The conquest by Darius I of the territories of the Indian subcontinent west of the Indus for the first time created a clear relationship between India and Iran.




Much of what has been written on the history of the cultural and political relations between ancient Iran and India concentrates on the Achaemenid period (cf. Weber and Wiesehöfer, 1996, pp. 614-16). While the complex question of Indo-Iranian origins is not discussed here, it is important to remember the close connections between Iran and India in the area of religion and mythology (see INDO-IRANIAN RELIGION, IRAN vi. IRANIAN LANGUAGES).

Iron Age cultures in Pakistan’s North-West Frontier Province (NWFP), represented in the Swat valley and also discovered at Akra near Bannu (Assemblage 2; Khan et al., 2000, pp. 107-8, 113), show strong links to Iran and Central Asia; but it was the conquest by Darius I of the territories of the Indian subcontinent west of the Indus that for the first time created a clear relationship between India and Iran. On the basis of the dating of the Bisotun (q.v.) inscription, such conquests can be dated to around 518 B.C.E. (Vogelsang, 1987, pp. 187-88; Briant, 1996, p. 153). It also has been suggested that the Persian penetration into the Indus region occurred in stages, starting from the north and moving southward (Fussman, 1993, p. 84). This is inferred from the fact that Gandhara (OPers. Gandāra) is already mentioned at Bisotun, while the toponym Hinduš (Sind) is added only in later inscriptions. As to how long Achaemenid rule lasted, opinions vary—at least in regard to the northwest of the Indian subcontinent. The hypothesis that the region had already become independent by the end of the reign of Darius I (486 B.C.E.) or during the reign of Artaxerxes II (405/4–359/58; Chattopadhyaya, 1974, pp. 25-26) appears to be contradicted by Ctesias’s reference to gifts received from the kings of India and by the fact that even Darius III still had some Indian units in his army (Briant, 1996, pp. 699, 774). At the time of the arrival of the Macedonian army in India (327-326 B.C.E.), there is no mention of officers of the Great King; but this does not mean (as has been recently suggested by Dittmann, 1984, p. 185) that the Achaemenids had no power there. Other data indicate that they still exercised control over the area, although in ways that differed from those of Darius I’s time (Briant, 1996, pp. 776-78).

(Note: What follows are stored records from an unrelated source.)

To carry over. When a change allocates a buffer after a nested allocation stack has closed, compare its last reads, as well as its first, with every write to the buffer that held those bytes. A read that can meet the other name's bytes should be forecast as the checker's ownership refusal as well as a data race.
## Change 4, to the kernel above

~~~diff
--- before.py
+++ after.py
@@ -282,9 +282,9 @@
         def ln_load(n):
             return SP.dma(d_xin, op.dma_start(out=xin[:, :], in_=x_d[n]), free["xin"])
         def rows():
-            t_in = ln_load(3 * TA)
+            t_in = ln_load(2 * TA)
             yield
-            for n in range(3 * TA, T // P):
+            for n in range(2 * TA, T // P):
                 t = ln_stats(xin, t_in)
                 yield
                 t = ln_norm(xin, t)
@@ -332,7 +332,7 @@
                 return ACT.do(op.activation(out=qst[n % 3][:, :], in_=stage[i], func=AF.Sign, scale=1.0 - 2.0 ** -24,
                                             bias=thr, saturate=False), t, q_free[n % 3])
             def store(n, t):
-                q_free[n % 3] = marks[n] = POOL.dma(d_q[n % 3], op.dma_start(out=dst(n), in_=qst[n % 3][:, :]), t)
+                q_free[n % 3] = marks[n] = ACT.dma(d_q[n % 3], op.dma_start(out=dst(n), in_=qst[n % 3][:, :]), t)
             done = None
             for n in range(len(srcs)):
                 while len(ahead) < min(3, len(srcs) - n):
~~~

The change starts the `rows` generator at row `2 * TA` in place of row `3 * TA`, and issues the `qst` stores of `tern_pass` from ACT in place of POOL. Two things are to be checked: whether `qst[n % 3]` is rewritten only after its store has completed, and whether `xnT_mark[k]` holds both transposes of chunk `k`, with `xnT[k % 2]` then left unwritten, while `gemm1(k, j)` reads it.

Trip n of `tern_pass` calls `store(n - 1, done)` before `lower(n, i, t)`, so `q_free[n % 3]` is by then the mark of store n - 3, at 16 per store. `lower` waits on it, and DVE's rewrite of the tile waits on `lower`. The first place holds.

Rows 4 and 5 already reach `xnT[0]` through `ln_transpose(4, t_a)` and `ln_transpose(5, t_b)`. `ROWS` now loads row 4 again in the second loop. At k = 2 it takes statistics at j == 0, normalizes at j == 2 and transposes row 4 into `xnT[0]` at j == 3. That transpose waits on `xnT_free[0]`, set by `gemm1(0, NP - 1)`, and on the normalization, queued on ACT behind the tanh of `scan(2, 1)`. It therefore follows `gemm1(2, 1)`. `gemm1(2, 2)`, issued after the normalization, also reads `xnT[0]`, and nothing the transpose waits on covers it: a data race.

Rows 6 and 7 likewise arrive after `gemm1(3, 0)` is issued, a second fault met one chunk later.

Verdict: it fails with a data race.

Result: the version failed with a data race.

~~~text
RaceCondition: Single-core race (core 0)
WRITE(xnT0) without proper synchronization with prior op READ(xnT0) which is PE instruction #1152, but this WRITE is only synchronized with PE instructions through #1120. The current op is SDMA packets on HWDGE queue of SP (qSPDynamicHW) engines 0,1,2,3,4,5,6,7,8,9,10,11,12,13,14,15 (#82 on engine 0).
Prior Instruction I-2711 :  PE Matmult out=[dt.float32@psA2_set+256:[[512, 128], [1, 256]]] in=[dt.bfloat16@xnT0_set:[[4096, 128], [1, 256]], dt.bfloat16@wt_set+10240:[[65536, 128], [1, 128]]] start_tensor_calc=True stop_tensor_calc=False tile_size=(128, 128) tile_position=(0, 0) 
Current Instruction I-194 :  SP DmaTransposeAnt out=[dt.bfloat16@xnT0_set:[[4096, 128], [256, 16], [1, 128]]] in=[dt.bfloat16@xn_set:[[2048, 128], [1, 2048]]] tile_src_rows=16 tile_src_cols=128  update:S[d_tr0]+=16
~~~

The Achaemenids listed their subject nations (dahyu), including the eastern ones, in several inscriptions (see, above, section ii.) and depicted their representatives in sculpture, either as “gift-bearing delegations” (e.g., on the Apadāna stairways) or as “throne-bearers” (e.g., on the royal tombs, two of which identify the figures by trilingual inscriptions, and on Persepolitan doorways; see PERSEPOLIS and NAQŠ-E ROSTAM). The sculptures express strongly the ideology of an empire that is encircled by a ring of peripheral peoples (Calmeyer, 1982; 1983). Among the representatives on the tombs are Gandharans, Sattagydians, and Indians, all wearing similar costumes (see PERSEPOLIS with references). These have also been identified among the twenty-three gift-bearing delegations on the Apadāna stairways, as well as on the partially reconstructed stairway of Artaxerxes I (Tilia, 1972, pp. 293-308). Arachosia, Sattagydia, and India are represented and named among the subject nations sculptured on the base of the Egyptian statue of Darius I from Susa (Roaf, 1974).

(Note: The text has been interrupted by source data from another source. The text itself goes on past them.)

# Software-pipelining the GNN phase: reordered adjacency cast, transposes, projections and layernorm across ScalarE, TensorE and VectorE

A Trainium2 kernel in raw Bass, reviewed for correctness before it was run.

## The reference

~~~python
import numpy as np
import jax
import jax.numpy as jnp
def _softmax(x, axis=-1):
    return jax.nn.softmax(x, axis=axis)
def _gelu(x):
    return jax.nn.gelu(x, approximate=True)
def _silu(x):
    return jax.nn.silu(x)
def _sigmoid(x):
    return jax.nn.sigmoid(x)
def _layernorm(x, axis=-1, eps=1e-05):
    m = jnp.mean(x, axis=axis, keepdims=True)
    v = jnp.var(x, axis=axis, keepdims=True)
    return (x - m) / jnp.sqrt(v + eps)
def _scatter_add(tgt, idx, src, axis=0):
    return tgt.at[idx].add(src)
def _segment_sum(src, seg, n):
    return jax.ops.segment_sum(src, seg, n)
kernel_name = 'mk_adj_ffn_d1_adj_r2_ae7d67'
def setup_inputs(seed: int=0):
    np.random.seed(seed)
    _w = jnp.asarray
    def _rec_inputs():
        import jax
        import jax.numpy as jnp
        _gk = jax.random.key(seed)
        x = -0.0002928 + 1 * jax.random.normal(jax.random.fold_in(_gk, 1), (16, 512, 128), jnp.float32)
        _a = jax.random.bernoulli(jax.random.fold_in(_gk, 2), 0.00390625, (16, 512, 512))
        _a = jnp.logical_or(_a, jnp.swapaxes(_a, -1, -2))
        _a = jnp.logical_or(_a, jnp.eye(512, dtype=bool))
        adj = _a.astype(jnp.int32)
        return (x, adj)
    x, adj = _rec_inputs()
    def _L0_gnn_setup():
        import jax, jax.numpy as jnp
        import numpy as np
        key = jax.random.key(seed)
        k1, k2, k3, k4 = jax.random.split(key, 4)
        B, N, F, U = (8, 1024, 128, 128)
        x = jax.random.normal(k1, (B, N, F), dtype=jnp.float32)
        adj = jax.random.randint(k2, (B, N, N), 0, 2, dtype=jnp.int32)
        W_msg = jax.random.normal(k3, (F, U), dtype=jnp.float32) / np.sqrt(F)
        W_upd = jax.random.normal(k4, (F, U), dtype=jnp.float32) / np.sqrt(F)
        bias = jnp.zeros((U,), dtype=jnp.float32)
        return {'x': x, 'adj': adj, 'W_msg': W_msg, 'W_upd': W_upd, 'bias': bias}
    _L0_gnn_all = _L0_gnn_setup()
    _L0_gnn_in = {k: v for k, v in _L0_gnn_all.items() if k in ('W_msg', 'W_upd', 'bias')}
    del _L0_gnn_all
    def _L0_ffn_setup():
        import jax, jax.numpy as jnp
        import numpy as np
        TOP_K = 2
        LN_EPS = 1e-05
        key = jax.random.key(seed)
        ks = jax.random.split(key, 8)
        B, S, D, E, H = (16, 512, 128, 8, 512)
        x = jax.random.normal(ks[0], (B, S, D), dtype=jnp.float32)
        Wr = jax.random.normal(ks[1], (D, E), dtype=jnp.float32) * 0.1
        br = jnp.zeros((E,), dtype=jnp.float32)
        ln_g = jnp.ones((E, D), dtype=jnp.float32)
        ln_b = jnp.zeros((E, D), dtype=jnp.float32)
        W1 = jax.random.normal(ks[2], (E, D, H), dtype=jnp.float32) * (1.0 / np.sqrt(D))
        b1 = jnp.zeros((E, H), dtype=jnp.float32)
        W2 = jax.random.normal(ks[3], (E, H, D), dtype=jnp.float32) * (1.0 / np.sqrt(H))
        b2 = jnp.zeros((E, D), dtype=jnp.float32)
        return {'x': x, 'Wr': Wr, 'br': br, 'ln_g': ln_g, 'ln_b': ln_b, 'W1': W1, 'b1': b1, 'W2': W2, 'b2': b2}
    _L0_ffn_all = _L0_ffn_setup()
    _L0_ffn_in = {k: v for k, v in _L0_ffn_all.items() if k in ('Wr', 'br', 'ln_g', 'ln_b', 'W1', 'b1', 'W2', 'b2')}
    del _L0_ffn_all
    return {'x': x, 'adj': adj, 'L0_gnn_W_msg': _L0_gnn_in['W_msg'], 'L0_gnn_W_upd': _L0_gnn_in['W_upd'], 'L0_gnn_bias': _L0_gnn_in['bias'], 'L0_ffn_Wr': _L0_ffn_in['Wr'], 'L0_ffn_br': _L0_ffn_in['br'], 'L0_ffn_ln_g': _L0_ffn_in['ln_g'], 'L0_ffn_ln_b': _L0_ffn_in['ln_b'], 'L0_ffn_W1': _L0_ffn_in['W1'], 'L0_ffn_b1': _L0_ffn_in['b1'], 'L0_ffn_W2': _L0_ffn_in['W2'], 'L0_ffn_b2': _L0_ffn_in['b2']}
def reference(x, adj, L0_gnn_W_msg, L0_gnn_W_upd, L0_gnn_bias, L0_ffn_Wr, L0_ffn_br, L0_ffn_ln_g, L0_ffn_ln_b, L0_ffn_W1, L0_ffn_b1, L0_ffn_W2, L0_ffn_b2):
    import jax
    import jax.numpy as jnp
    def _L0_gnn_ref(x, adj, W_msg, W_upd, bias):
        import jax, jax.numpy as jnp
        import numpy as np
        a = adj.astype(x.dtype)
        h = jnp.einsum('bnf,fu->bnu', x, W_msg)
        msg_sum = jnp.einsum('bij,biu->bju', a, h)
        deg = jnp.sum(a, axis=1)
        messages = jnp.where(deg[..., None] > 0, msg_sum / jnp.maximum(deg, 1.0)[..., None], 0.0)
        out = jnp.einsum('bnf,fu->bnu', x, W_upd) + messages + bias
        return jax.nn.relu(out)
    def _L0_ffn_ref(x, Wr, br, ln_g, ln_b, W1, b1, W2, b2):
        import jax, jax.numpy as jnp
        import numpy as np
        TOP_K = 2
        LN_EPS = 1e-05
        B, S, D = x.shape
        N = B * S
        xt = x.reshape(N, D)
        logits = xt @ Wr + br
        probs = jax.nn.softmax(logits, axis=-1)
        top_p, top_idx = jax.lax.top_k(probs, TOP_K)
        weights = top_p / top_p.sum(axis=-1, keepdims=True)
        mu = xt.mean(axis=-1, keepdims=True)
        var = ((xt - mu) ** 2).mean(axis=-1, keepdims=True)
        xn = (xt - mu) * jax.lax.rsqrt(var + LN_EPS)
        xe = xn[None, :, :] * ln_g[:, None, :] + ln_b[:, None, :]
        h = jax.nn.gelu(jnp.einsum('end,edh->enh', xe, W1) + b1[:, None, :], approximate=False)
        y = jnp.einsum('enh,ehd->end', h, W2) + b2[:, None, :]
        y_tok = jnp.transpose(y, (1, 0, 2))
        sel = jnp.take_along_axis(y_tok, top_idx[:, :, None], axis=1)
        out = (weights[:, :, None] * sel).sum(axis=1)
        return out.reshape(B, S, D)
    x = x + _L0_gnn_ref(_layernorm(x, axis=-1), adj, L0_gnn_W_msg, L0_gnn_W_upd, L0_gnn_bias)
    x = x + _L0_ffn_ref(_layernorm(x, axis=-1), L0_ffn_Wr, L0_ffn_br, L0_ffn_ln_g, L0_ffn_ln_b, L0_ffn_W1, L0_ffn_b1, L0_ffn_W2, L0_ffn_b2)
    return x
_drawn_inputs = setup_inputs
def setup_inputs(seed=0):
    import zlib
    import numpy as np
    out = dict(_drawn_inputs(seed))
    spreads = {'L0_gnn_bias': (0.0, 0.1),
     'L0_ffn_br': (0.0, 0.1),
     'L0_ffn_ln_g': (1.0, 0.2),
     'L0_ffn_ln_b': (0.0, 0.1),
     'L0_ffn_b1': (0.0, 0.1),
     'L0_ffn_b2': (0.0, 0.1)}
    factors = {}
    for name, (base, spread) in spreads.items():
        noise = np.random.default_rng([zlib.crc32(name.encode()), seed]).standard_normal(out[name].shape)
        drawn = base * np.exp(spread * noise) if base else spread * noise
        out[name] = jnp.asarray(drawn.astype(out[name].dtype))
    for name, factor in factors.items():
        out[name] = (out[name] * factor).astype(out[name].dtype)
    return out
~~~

The frequency with which the inscription lists and the depictions disagree in number and order allows us to understand that such documentation served only to underline the ideology of the supranational empire and could not have been intended as an administrative text (Briant, 1996, p. 189). As a result, there are different interpretations as to the identification of the various populations (see Tourovets, 2001, bibliog.). Similarly, the theory that the gifts carried by the delegates are products typical of the respective regions and therefore are valid indicators for identification of these regions (Jamzadeh, 1993) has been cast in doubt. Since delegates from different regions often carry similar objects, these objects can be interpreted as conventional motifs of Achaemenid “court” art (Tourovets, 2001, p. 224).

Some information about the economic relations between the center of the empire and the Indo-Iranian border can be derived from the Achaemenid inscriptions and Greek sources. According to Herodotus “the Sattagydians, Gandarans, Dadicae, and Aparytae” were all included in “satrapy” VII and paid 170 talents to the king annually (3.91); “the Indians, who are more numerous than any other nations known to us” (3.94) formed the “satrapy” XX and paid more tribute than any other subject nation, namely 360 talents of gold dust. Herodotus (3.95) calculates this as equivalent to 4,680 silver talents (Euboean standard) in his day, i.e., 32 percent of his figure for the total revenue from the “satrapies.” This confirms that Hinduš was the largest Achaemenid domain in India (Bernard, 1987; but see Cook, 1985, p. 250, on the possibility that the data are exaggerated). Darius’s "Foundation Charter” of the Apadāna of Susa (DSf 34-35, 44), informs us that the yakā wood (dalbergia sissoo roxb.) used in construction of the palace came from Gandāra and the ivory from Hinduš. According to Ctesias (q.v.), the kings of India sent to the Persian Great King precious oils (Henry, 1947, p. 84), animals, and costly fabrics (in Aelian, De Nat. Anim. 4.21, 26). Elamite tablets record the names of Gandharans, Indians, and Arachosians at Persepolis and of officers of the king sent to the east, to whom were allotted food provisions (Vogelsang, 1990, p. 101; Seibert, 2002, p. 22).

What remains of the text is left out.